What you will do: When you reach the line containing "4. The reciprocal." in the entries below, start writing out each line exactly, and stop after the line containing "in program order.".

(Records excerpted from a collection)
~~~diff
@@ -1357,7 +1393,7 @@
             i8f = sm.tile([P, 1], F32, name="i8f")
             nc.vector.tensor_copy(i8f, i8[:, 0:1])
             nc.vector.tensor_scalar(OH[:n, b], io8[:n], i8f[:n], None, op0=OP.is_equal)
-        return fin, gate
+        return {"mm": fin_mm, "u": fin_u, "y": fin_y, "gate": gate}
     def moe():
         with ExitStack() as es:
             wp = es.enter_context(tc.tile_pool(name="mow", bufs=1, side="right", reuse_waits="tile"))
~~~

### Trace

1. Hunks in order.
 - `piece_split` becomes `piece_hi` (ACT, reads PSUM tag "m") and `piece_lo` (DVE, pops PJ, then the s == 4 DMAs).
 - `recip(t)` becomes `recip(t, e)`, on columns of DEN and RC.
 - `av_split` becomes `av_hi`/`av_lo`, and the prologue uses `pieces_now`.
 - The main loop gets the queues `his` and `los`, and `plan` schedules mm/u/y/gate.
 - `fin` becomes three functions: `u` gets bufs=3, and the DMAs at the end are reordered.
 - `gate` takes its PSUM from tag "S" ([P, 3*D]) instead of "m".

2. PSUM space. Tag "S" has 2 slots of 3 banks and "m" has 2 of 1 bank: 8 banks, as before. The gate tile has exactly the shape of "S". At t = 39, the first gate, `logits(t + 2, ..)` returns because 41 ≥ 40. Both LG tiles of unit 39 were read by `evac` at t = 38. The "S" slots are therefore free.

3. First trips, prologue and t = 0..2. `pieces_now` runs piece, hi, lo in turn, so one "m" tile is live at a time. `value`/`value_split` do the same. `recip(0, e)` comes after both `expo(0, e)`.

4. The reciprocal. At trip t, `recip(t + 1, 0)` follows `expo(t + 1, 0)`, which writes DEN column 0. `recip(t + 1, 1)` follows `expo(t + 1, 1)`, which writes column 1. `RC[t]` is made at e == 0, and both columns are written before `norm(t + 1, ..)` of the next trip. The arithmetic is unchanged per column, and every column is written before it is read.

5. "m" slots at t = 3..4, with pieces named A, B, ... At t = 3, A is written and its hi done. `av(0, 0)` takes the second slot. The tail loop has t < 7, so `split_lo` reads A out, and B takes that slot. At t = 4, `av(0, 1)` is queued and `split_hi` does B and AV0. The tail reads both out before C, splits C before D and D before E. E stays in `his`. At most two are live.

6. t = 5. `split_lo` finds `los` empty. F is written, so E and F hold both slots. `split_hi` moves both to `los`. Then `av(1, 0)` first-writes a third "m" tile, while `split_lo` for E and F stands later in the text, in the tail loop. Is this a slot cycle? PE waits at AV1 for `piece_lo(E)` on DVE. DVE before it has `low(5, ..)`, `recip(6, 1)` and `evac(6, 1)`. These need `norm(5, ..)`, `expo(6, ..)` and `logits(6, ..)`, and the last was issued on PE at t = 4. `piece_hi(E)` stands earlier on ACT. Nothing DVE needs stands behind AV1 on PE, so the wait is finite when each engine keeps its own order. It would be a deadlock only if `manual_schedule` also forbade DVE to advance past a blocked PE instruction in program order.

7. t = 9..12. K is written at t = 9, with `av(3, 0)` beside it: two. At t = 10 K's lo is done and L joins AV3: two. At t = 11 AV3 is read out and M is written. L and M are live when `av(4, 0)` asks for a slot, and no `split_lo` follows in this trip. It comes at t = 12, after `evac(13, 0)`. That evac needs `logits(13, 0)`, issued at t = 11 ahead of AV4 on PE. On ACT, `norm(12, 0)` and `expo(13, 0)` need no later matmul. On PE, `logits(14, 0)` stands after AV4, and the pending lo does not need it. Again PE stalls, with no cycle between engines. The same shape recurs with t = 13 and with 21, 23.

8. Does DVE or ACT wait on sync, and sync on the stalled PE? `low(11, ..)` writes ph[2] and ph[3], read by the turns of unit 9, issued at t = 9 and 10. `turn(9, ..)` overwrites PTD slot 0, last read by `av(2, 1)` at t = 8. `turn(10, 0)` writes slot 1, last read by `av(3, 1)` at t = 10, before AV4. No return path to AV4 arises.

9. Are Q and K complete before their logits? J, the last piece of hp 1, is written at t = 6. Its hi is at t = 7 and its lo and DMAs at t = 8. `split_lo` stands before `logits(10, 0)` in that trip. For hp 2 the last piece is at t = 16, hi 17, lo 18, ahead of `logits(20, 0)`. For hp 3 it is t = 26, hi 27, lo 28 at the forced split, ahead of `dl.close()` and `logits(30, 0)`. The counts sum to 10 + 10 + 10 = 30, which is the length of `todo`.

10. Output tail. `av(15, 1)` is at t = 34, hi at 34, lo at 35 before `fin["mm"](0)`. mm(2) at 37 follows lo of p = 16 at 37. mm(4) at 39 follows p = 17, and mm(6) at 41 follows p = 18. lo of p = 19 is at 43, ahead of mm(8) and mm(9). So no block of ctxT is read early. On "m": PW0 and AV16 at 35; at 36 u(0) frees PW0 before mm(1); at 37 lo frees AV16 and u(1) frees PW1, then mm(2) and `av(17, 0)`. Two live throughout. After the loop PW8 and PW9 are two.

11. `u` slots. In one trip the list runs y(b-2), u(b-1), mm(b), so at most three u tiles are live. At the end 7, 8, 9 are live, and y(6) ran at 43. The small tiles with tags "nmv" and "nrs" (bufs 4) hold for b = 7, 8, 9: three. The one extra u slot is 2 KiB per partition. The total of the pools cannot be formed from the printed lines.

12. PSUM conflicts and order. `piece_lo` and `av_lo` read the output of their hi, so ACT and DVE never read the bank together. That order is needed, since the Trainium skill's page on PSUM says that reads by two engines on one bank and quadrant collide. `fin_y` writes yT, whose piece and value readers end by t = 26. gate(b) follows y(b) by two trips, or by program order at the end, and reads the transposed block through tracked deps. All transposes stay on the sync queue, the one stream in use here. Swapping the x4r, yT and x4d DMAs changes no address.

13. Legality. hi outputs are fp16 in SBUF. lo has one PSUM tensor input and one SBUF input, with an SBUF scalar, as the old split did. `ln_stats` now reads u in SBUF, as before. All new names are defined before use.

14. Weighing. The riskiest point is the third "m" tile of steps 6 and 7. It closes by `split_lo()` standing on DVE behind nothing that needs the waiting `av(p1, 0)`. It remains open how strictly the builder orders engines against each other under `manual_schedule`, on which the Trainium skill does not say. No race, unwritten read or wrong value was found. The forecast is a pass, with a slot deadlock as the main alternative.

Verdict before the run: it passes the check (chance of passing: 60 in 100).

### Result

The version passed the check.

Answer space:
4. The reciprocal. At trip t, `recip(t + 1, 0)` follows `expo(t + 1, 0)`, which writes DEN column 0. `recip(t + 1, 1)` follows `expo(t + 1, 1)`, which writes column 1. `RC[t]` is made at e == 0, and both columns are written before `norm(t + 1, ..)` of the next trip. The arithmetic is unchanged per column, and every column is written before it is read.

5. "m" slots at t = 3..4, with pieces named A, B, ... At t = 3, A is written and its hi done. `av(0, 0)` takes the second slot. The tail loop has t < 7, so `split_lo` reads A out, and B takes that slot. At t = 4, `av(0, 1)` is queued and `split_hi` does B and AV0. The tail reads both out before C, splits C before D and D before E. E stays in `his`. At most two are live.

6. t = 5. `split_lo` finds `los` empty. F is written, so E and F hold both slots. `split_hi` moves both to `los`. Then `av(1, 0)` first-writes a third "m" tile, while `split_lo` for E and F stands later in the text, in the tail loop. Is this a slot cycle? PE waits at AV1 for `piece_lo(E)` on DVE. DVE before it has `low(5, ..)`, `recip(6, 1)` and `evac(6, 1)`. These need `norm(5, ..)`, `expo(6, ..)` and `logits(6, ..)`, and the last was issued on PE at t = 4. `piece_hi(E)` stands earlier on ACT. Nothing DVE needs stands behind AV1 on PE, so the wait is finite when each engine keeps its own order. It would be a deadlock only if `manual_schedule` also forbade DVE to advance past a blocked PE instruction in program order.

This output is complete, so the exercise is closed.